Copy each line below holding "sends".
── Task data
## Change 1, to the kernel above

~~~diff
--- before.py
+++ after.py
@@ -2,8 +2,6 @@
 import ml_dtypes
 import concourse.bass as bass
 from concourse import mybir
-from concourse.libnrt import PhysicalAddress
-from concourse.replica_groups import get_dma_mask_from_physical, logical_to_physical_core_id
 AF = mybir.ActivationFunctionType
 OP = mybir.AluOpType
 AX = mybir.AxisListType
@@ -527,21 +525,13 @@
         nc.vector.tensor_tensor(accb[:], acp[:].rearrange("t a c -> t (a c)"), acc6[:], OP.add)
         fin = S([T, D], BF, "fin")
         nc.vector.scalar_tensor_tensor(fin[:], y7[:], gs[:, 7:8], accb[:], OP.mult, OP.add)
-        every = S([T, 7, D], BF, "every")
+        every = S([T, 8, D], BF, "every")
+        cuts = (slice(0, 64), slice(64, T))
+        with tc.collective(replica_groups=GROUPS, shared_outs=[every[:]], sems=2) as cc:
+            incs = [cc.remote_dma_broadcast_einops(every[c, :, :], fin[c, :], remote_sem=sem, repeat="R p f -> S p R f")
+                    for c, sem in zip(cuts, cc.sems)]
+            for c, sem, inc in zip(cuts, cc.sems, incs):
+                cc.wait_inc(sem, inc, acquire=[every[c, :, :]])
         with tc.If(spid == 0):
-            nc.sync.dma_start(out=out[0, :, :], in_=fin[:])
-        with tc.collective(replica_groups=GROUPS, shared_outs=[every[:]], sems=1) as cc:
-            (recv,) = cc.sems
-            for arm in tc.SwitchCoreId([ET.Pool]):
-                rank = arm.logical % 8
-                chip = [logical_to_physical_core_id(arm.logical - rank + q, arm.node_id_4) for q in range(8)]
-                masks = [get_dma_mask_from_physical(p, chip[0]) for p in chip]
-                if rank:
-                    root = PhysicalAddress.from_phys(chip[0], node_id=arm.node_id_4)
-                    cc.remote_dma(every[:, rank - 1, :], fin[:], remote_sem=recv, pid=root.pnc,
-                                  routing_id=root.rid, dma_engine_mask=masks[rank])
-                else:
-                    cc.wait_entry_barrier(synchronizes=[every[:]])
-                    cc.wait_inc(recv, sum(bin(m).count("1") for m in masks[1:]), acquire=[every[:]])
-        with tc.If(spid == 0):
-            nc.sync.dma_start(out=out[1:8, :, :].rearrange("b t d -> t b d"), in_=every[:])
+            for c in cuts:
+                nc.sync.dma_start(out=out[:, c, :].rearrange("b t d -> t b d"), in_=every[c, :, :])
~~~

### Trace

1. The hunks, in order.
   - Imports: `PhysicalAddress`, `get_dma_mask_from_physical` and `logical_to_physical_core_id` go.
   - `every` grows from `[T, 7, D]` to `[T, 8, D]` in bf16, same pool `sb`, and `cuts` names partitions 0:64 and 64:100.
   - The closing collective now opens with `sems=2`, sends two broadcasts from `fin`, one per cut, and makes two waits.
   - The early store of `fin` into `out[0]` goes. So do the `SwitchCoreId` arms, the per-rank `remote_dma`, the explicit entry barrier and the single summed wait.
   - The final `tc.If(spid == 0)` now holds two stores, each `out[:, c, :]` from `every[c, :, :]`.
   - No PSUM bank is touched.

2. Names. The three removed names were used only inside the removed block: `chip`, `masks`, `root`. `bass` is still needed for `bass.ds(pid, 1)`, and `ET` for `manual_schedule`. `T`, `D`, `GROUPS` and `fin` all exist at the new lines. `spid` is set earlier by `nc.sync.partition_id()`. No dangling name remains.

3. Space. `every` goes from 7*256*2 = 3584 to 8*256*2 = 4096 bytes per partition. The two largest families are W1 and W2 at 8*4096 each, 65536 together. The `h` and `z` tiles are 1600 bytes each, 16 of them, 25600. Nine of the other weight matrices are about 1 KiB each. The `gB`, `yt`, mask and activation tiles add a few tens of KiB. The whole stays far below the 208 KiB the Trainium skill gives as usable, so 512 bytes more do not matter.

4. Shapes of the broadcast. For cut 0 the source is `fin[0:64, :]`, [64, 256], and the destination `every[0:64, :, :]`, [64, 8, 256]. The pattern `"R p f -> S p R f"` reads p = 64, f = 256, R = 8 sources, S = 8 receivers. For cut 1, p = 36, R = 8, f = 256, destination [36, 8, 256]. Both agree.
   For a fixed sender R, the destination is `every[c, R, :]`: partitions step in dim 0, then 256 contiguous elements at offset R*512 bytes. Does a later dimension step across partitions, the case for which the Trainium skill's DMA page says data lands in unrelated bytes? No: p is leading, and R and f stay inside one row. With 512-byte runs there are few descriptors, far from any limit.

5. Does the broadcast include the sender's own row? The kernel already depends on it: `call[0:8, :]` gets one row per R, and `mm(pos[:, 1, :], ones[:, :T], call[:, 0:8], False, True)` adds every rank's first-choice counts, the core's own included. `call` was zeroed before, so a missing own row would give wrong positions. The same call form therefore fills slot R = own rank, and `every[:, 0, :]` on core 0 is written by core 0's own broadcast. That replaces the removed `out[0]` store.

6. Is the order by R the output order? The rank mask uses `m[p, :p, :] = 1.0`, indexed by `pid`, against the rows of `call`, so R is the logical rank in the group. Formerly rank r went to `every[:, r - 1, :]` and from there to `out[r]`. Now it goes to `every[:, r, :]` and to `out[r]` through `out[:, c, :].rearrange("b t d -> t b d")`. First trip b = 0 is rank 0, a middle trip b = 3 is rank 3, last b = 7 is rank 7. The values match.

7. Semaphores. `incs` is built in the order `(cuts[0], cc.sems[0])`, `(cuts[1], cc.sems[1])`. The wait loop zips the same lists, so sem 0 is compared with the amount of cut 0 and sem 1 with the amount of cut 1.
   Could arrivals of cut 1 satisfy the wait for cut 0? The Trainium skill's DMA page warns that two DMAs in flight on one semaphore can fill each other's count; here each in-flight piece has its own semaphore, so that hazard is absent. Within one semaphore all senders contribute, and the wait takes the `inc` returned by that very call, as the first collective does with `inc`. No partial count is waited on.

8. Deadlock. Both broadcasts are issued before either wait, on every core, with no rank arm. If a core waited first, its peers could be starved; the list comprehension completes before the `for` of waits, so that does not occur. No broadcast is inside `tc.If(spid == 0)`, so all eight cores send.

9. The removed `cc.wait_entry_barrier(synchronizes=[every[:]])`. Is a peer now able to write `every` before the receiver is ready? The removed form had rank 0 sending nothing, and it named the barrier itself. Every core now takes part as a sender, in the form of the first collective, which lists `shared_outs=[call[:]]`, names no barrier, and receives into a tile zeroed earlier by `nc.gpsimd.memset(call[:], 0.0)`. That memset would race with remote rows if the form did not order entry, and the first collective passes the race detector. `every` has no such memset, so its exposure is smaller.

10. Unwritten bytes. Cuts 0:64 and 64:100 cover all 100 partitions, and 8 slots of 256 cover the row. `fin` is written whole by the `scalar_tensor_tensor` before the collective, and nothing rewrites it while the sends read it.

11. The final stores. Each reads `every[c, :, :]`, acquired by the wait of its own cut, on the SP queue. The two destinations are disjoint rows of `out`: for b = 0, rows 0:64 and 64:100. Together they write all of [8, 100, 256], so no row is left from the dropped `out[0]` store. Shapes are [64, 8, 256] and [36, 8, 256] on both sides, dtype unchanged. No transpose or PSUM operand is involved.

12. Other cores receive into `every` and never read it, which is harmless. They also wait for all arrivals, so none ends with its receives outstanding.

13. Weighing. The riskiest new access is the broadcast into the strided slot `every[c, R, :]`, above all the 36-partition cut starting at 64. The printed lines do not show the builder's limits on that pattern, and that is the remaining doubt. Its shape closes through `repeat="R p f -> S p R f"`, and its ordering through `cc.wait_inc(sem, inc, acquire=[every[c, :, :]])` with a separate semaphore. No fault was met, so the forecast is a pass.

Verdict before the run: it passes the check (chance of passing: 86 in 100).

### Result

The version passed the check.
────
** Problem solution **
   - The closing collective now opens with `sems=2`, sends two broadcasts from `fin`, one per cut, and makes two waits.
10. Unwritten bytes. Cuts 0:64 and 64:100 cover all 100 partitions, and 8 slots of 256 cover the row. `fin` is written whole by the `scalar_tensor_tensor` before the collective, and nothing rewrites it while the sends read it.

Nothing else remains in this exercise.